China's Geely Automobile Holdings Ltd said it plans to step up car exports this year after testing overseas markets in late 2003, with an eye to selling 30 per cent of its output abroad by 2010.
Automakers in China plan billions of dollars worth of new capacity over the next few years, prompting fears of a glut and leading some to look to exports as a growth outlet, analysts have said.
Just a tiny fraction of China's car output is now exported.
Geely, based in East China's Zhejiang Province, plans to export its homegrown sedans this year to South America and North Africa, and is also looking to the US market, executives said.
Sport utility vehicle maker Great Wall Automobile Holdings Co Ltd, which exports vehicles to the Middle East and South America, also said last week it wants to export to the United States.
The company did not provide other details.
"The export market is important to us," Lawrence Ang, executive director of Hong Kong-listed Geely, said.
"If we can sell our brand overseas, it will also help domestic sales and give us an economy of scale."
Alex Fan, head of China research at Daiwa Institute of Research, said Chinese car exports would be targeted mainly at lower-income markets for the foreseeable future.
He said it will take longer for China to develop export markets for cars than it did for smaller-ticket white goods, such as refrigerators.
"There is still a technology gap between domestic and international carmakers," Fan said.
Cheap cars
Geely, which makes some of the cheapest cars in China, plans to export 5,000 vehicles to the Middle East, South America and North Africa this year after shipping 1,000 cars to Syria in the fourth quarter of 2003 at US$4,000-$6,000 each, Ang said.
Last week, Geely exported 320 cars to Syria, 200 of which were priced at US$10,000 each.

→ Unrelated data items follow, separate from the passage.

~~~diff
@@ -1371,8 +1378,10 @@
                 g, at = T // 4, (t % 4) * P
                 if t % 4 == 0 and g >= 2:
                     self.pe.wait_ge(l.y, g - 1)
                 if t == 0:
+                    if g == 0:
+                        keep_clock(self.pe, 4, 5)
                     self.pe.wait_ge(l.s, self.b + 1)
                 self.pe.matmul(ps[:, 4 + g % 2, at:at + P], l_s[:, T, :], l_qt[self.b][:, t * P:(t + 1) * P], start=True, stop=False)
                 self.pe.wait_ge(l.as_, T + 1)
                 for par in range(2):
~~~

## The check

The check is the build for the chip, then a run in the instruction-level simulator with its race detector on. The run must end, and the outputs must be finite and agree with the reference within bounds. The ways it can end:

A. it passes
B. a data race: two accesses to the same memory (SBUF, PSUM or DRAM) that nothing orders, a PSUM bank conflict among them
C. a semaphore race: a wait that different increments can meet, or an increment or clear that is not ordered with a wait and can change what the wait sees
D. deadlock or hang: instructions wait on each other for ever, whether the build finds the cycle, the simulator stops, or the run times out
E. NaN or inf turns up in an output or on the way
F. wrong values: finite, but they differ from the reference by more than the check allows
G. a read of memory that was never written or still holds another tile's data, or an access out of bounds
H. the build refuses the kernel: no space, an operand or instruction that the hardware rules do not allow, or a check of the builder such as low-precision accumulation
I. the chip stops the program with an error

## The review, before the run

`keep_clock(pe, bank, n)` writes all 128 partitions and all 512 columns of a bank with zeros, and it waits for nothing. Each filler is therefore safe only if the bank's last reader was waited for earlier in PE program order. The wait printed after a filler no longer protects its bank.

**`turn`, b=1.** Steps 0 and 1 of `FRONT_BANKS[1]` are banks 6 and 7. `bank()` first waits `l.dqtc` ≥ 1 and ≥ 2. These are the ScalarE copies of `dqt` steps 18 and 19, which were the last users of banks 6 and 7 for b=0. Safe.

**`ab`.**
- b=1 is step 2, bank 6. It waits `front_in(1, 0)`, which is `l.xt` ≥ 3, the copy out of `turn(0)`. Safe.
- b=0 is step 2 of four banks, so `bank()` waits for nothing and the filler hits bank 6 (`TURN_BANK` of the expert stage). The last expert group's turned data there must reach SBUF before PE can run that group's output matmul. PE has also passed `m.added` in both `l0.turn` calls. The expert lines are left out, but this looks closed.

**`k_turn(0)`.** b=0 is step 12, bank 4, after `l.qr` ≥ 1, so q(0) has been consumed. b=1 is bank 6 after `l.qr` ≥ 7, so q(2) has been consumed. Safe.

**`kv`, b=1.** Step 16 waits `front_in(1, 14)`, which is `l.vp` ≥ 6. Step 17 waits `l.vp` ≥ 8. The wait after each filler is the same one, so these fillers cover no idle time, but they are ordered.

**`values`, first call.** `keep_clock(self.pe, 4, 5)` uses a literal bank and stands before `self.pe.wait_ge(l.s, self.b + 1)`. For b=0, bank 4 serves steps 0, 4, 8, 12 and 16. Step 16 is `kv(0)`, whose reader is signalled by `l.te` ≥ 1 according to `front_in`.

Geely is looking for a US partner to import its cars, said Xiong Jingguo, Geely's project manager for its export division.
"Yes, we have this plan," Xiong said. "The exact number and time frame has yet to be decided."
Geely has yet to meet US emissions standards, he added.
Few cars are exported from China, with manufacturers saying they are busy meeting booming domestic demand.
Exports are also limited by the cost of making cars in China.
Foreign manufacturers say it costs them roughly 20 per cent more to make a car in the Chinese mainland, as many parts must be imported.
Top carmaker General Motors Corp exports a small number of Chinese-made GL8 executive wagons to the Philippines, but says it has no plans to turn China into an export base.
Volkswagen AG has said it wants to increase exports from China to nearby countries, but off a low base.
Analysts say multinationals, which are investing a combined US$13 billion to produce 6 million cars annually in China by the end of the decade, may one day turn the country into an export base to offset slowing domestic sales.
Car sales in China almost doubled, to around 2 million units, last year, but are expected to only grow 10 to 20 per cent this year. That has prompted fears of a price war that will sap profit margins.
Overproduction fears have dragged down shares in Hong Kong-listed automakers in recent months.
Geely aims to make 200,000 cars this year, rising to 1.2 million in 2010.
"For us, all markets around the world are our targets to achieve high growth," said Geely Chairman He Xuechu.
Geely has two car ventures that make low-priced sedans under the brands Maple, Merrie and Uliou, and the Beauty Leopard sports car.
It also makes the Haoqing minicar, the cheapest on the Chinese market, at just 32,000 yuan (US$3,867).